Behavioral Domains

Behavioral Domains

Just as leadership has three common domains, the same goes for how people within an organization tend to think and behave. These are the Behavioral Domains and are commonly described as: Operations, Engineering and Architecture. What varies is how each of these are defined within an organization. What is one group's engineering is another's architecture.

I suspect everybody has seen these described in a variety of ways, and there may not be a single best way to structure the separation of duties. The factors involved include how large your organization is and the focus of work effort. Larger organizations may have enough capacity to separate out operations and engineering duties, while smaller organizations may have to ask individuals to perform both domains.

With the improvement on operations technologies and the advancement of “Devops” concepts, the lines between teams is becoming more muddied, yet these domains are still relevant even within the a single team.

Coming to a consensus through definition of what these domains entail for you and your organization is valuable in reducing fears. I have found it useful to consider the aspect of time and how things are designed and implemented over time, when wrestling with this challenge (see The Problem: Time).

We have different people who have their own comfortable window of time, or basically have fixed upon a specific time frame of thought that works for them. Some of us will think on a scale of 1-3 months. These are the ER doctors who keep us alive on a daily basis. They provide life support when it is needed and are vital to our organization. But challenges lasting more than a couple of months do not concern these people because their job is not long-term care, and they are just as apt to use duct tape and bailing wire to fix a problem as the proper surgical tools. It is immediate “get it done now” sort of thinking. These are the Operations people, often called fire fighters.

Others will think on a scale of three months to half a year or so. These are the Engineers who could build a house in a week, if given the time to plan it out and the right amount of support. They figure out the tough details of making specific things work in the wild. They provide the glue and the bolts to make the fabric of our infrastructure hum. But when faced with a challenge to build an infrastructure of interconnected skyscrapers, they might simply say the job is too complex and urge focusing on something they can get done in six months or less (the second story bathroom).

Architects bring in the long-game strategy. They think across all time ranges, from the next few months to several years. Sometimes called time travellers because they can think and often talk in all three time frames, the challenge of an Architect is to recognize the timeframe of their audience and focus the conversation to it. Instead of coming to the engineers and administrators with a multi-year conundrum of building an entire subdivision and talking about how to make it all work, the Architect should come to them with a one-month challenge, such as building the plumbing in a single house, and ask them to help make it happen.
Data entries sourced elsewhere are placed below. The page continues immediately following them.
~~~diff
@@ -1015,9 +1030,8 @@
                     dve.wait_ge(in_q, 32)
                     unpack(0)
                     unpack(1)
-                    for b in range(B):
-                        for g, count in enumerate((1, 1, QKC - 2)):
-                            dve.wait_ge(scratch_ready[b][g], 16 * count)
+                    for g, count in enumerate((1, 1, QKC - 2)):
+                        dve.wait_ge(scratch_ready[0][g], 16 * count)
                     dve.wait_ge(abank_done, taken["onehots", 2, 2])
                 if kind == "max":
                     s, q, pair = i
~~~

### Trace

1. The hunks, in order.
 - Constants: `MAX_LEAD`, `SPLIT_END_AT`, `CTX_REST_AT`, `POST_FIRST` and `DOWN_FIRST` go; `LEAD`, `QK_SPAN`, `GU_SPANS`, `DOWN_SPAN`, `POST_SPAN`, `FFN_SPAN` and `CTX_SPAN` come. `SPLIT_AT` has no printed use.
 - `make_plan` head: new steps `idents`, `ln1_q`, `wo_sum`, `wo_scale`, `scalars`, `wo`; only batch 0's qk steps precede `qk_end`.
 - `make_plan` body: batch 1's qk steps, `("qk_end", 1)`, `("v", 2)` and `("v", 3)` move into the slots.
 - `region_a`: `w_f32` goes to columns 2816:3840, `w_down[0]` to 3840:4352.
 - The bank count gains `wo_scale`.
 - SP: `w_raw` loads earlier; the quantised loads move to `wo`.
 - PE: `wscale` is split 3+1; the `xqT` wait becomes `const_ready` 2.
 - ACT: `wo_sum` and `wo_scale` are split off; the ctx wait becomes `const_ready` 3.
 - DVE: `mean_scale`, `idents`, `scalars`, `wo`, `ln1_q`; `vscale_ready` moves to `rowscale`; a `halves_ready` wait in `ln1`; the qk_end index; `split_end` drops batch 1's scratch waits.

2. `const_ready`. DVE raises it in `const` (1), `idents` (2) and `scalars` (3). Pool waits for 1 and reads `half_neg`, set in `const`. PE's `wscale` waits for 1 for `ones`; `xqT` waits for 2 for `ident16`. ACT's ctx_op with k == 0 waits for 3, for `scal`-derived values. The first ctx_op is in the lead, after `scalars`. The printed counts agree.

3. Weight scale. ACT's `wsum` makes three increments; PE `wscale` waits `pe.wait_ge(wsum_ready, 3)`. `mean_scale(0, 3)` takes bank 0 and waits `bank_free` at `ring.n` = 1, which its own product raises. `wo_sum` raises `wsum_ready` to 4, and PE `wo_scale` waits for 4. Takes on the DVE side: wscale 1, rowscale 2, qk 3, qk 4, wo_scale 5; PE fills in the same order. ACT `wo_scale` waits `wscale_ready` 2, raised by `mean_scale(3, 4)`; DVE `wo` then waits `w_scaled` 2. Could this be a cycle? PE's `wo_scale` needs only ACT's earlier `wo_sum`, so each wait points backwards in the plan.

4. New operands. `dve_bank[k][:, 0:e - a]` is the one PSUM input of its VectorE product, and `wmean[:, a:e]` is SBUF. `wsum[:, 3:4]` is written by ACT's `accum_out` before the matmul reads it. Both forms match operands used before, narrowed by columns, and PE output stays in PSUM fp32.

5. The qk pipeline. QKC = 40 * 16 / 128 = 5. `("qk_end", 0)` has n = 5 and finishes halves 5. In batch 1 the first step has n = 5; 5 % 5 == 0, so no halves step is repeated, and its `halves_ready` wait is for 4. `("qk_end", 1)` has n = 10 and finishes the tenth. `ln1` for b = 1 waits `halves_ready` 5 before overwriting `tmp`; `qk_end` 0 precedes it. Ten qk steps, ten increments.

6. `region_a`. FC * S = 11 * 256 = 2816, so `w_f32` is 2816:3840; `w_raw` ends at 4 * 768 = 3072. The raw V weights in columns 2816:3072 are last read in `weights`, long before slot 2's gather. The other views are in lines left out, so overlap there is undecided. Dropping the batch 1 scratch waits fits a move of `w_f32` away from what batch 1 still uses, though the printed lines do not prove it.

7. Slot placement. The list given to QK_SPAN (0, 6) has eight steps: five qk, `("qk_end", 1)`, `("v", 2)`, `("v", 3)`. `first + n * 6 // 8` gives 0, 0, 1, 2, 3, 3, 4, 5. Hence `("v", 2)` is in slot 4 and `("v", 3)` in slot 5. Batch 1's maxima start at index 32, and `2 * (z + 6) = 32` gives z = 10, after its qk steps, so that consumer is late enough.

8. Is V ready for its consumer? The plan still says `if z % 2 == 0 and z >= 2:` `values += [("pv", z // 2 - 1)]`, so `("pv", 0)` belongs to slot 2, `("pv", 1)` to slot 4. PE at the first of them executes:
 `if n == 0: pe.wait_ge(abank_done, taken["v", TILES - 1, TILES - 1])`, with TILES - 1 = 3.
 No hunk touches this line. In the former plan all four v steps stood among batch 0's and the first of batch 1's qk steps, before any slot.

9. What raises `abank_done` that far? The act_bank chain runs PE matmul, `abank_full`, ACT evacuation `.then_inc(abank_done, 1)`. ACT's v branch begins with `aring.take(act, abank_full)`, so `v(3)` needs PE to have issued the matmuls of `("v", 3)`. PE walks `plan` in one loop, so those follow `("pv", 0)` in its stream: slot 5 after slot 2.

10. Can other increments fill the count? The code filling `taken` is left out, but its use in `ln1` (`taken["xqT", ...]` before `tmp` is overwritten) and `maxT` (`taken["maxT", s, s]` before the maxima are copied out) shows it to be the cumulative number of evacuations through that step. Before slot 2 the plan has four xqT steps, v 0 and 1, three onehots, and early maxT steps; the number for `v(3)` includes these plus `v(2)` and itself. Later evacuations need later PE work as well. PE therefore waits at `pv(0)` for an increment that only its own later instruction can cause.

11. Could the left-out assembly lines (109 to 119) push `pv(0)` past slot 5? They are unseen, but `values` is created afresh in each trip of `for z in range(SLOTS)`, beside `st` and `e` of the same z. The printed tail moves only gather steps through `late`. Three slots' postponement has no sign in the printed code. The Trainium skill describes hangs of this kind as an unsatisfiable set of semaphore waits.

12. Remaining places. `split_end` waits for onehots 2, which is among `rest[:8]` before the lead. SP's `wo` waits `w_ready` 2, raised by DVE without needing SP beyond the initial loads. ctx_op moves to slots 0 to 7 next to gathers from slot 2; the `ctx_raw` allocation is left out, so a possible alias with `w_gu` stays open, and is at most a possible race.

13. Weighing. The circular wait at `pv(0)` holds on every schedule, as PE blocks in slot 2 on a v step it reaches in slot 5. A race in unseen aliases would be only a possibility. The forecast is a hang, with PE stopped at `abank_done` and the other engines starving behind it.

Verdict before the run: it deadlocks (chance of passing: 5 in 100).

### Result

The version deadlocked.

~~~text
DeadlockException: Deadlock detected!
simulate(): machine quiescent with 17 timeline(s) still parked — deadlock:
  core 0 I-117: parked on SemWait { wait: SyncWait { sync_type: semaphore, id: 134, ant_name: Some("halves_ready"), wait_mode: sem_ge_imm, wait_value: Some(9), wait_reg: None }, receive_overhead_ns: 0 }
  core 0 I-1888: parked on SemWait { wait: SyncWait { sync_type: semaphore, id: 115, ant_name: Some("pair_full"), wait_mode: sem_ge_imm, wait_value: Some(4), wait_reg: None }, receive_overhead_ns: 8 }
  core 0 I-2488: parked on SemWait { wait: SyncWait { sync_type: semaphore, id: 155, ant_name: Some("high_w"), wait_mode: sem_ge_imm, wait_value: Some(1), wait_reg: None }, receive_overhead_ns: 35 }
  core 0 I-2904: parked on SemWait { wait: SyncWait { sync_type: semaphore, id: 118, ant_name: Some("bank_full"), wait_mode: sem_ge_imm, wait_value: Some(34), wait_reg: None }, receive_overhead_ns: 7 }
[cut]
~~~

“How to make it work?” you might ask. The idea seems so simple: just focus on the Behavioral Domain and put a label on it. The challenge is people do not like to be pigeon-holed in such a simple manner. Everybody wants to do the design work for what they care about, yet keep focused on just their silo of effort for operations. Telling somebody that they cannot do design or architecture because they are now operations may very well be a recipe for disaster.

Design is an element that is most beneficial when it exists at all levels. If everybody should participate in the design process, then the leadership domain of Design is different from the general need for design across all behavioral domains—it becomes that of a facilitator to help others through the process of Design Thinking.